Title: Great Opera Stories

Taken from Original Sources in Old German

Author: Millicent Schwab Bender

Release Date: January 23, 2012 [eBook #38654]

Language: English

Character set encoding: ISO-8859-1

***START OF THE PROJECT GUTENBERG EBOOK GREAT OPERA STORIES***

 

E-text prepared by Juliet Sutherland, David E. Brown,
and the Online Distributed Proofreading Team
(http://www.pgdp.net)

 


 


THE MARKET PLACE IN NUREMBURG


EVERYCHILD'S SERIES

 

GREAT OPERA STORIES

TAKEN FROM
ORIGINAL SOURCES IN OLD GERMAN

 

BY

MILLICENT S. BENDER

 

ILLUSTRATED

 

 

 

New York
THE MACMILLAN COMPANY
1935

All rights reserved

 

Copyright, 1912,
By
THE MACMILLAN COMPANY.

 

Set up and electrotyped. Published September, 1912.
Reprinted March, 1913; June, 1915; January, September,
1916; November, 1917 July, 1931; November, 1935.

 

Printed in the United States of America


CONTENTS

  PAGE
Children of Kings 1
Haensel and Gretel 35
The Master Singers 57
Lohengrin, the Knight of the Swan         101
The Flying Dutchman 137
Tannhäuser, the Minstrel Knight 156


GREAT OPERA STORIES



CHILDREN OF KINGS

 

I

Once upon a time, in a lonely glade between high mountains far, far above the World of Men, there stood a hut. It was a miserable, tumbledown, little hut, and the mosses of many summers clung to its sloping roof. It had a bent stovepipe where its chimney should have been, a slanting board in place of a doorstep, and just one, poor, little, broken window.

Yet it was not its forlorn appearance alone that made the hut hide behind the shadows of the grim forest, far away from the sight of man. It had more, much more than that to be ashamed of. For a hideous Witch lived there,—and with her, a Goosegirl.

They lived alone, those two,—the Goosegirl, with the joy of youth in her heart; and the Witch, unmindful of joy or youth, thinking only of magic and evil and hate. While the Goosegirl had been growing from babyhood to girlhood, from girlhood to womanhood, dreaming and wondering and wishing,—she knew not what,—the Witch had been trying to make her as ugly and as wicked as herself. But try as she would, the heart of the Goosegirl was so pure that evil could find no spot in it to lodge. As for her face, each passing year left it lovelier than the last. The sunshine was no brighter than her yellow hair, the sky no bluer than her clear blue eyes. The lone lily before the hut envied the whiteness of her skin, and the birch tree in the woods, the slenderness of her form.

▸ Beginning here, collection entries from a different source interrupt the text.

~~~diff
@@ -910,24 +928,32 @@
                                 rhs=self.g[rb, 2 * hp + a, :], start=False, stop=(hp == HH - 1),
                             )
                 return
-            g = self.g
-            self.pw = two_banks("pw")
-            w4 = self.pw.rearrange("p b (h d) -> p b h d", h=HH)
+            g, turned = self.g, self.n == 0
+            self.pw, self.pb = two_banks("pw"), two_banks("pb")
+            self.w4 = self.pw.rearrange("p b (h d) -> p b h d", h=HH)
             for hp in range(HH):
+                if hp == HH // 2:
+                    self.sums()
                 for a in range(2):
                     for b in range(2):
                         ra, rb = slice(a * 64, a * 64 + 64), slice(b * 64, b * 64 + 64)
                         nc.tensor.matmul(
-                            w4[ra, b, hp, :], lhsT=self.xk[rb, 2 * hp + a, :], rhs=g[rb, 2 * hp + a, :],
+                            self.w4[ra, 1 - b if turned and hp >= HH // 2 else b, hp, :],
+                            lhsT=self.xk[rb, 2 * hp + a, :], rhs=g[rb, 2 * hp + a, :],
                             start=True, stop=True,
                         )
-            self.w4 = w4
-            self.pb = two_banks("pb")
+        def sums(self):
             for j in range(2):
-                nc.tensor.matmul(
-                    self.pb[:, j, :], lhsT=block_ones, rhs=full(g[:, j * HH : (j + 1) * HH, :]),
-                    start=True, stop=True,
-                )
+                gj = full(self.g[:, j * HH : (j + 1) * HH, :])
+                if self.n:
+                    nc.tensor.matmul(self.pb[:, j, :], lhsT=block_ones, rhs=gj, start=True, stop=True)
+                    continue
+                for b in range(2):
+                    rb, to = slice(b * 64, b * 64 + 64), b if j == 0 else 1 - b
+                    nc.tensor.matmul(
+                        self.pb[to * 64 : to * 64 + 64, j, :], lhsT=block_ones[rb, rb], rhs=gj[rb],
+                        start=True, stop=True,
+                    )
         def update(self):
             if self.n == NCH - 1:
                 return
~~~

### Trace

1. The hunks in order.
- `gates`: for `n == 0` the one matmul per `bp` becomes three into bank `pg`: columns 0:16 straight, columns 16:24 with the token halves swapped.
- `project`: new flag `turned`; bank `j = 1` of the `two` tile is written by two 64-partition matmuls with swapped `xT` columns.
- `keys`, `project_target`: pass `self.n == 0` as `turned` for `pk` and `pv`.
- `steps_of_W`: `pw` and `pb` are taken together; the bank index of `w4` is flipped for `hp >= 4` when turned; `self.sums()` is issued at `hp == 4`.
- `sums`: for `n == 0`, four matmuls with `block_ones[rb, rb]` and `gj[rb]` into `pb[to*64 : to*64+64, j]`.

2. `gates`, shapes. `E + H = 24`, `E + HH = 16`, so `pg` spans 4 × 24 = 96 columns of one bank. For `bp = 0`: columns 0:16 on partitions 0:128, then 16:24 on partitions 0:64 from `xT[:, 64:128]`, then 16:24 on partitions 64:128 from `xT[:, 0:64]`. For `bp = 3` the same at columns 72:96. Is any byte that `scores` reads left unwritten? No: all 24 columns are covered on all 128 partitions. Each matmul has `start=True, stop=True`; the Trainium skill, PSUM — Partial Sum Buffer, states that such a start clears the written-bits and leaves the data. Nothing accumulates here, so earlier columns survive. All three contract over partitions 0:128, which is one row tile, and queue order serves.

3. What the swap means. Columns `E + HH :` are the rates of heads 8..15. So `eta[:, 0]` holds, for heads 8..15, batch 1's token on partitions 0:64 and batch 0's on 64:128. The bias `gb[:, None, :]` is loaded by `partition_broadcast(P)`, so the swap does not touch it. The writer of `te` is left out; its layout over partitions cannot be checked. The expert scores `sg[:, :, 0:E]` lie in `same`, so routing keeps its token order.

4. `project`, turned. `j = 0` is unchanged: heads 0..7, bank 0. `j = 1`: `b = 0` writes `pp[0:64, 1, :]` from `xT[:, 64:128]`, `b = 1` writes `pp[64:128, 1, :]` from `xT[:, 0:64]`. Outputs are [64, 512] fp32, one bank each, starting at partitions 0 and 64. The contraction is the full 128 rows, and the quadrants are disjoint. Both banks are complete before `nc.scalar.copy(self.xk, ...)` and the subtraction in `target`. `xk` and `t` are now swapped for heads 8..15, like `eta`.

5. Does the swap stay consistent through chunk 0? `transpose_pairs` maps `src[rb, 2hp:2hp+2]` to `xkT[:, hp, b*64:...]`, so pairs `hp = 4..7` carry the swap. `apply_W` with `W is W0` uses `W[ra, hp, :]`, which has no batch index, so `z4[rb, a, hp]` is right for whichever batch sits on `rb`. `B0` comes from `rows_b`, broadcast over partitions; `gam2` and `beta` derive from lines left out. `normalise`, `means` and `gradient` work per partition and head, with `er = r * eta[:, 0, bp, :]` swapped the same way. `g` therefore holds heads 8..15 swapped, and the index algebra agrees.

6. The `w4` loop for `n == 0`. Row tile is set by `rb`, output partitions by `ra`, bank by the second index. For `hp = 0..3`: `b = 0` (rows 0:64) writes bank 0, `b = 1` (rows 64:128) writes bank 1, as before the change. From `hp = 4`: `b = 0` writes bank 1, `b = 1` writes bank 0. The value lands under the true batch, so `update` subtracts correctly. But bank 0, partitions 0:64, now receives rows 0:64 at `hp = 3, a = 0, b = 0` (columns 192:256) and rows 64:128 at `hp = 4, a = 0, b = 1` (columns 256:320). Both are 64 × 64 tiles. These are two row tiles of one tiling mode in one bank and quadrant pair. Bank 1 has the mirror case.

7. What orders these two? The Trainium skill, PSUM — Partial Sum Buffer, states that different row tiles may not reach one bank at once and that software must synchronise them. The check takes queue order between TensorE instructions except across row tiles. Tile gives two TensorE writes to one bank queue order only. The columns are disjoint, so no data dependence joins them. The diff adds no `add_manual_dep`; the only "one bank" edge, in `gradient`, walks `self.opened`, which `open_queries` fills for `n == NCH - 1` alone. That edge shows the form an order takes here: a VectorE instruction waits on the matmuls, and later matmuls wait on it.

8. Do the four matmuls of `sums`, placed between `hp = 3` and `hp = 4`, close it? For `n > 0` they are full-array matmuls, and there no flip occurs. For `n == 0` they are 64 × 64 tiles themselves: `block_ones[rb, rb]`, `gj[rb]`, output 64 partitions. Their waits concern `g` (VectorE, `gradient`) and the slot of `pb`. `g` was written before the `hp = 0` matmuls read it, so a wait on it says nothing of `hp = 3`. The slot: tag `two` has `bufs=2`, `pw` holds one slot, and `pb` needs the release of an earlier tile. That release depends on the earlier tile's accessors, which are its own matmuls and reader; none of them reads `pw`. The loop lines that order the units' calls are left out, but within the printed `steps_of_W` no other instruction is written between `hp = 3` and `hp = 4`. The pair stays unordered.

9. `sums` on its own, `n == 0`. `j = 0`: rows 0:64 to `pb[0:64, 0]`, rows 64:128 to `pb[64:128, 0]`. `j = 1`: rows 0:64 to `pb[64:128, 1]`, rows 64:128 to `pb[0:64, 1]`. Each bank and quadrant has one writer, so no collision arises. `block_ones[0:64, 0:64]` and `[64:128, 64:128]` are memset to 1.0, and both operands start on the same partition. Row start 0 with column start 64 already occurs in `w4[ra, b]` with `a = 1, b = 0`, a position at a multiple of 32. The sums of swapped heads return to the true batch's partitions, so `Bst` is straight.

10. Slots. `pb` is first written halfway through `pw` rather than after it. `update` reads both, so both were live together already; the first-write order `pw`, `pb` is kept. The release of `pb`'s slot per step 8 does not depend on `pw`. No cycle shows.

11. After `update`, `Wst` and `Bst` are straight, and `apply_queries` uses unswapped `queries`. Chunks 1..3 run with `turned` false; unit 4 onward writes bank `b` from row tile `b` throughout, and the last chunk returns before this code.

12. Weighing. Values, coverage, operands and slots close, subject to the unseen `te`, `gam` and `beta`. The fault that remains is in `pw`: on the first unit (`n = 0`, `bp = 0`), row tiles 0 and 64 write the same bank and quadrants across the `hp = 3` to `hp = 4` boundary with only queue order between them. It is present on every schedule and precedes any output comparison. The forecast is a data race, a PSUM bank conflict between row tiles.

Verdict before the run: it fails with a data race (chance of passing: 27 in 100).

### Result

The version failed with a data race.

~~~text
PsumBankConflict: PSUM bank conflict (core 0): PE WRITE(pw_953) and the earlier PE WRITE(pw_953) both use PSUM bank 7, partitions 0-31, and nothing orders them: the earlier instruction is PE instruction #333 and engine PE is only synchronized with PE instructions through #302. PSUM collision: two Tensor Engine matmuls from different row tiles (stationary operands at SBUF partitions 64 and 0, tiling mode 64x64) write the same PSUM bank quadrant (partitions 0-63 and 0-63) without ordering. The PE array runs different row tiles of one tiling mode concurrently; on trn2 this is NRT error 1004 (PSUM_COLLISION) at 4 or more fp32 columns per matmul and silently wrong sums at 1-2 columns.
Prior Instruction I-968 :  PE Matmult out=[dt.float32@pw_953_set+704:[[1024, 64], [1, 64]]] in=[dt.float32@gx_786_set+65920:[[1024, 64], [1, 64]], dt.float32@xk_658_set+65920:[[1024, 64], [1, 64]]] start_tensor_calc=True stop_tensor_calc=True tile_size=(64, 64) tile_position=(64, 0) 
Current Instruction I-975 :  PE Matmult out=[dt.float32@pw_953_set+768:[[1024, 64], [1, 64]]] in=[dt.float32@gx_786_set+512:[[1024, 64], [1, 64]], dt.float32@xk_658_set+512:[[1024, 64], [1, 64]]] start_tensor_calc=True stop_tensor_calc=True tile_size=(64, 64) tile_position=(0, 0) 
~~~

Now it chanced upon a sunny afternoon in summer that the Goosegirl lay on her back in the long grass before the hut. Now and then she tossed a handful of corn to her quacking geese or played with a wreath of wild daisies. But her thoughts were far away. Her eyes were full of the wonder of things,—of the sun that shone, the brook that laughed, the flowers that bloomed, the birds that sang, and the blue sky over all. And her dreams were full of the World of Men, which she had never seen and to which she longed to go. Something within her whispered that happiness was to be found there, and the Goosegirl desired happiness above all things. And she desired kindness and love, too, although she had never heard of them, and did not know what they were.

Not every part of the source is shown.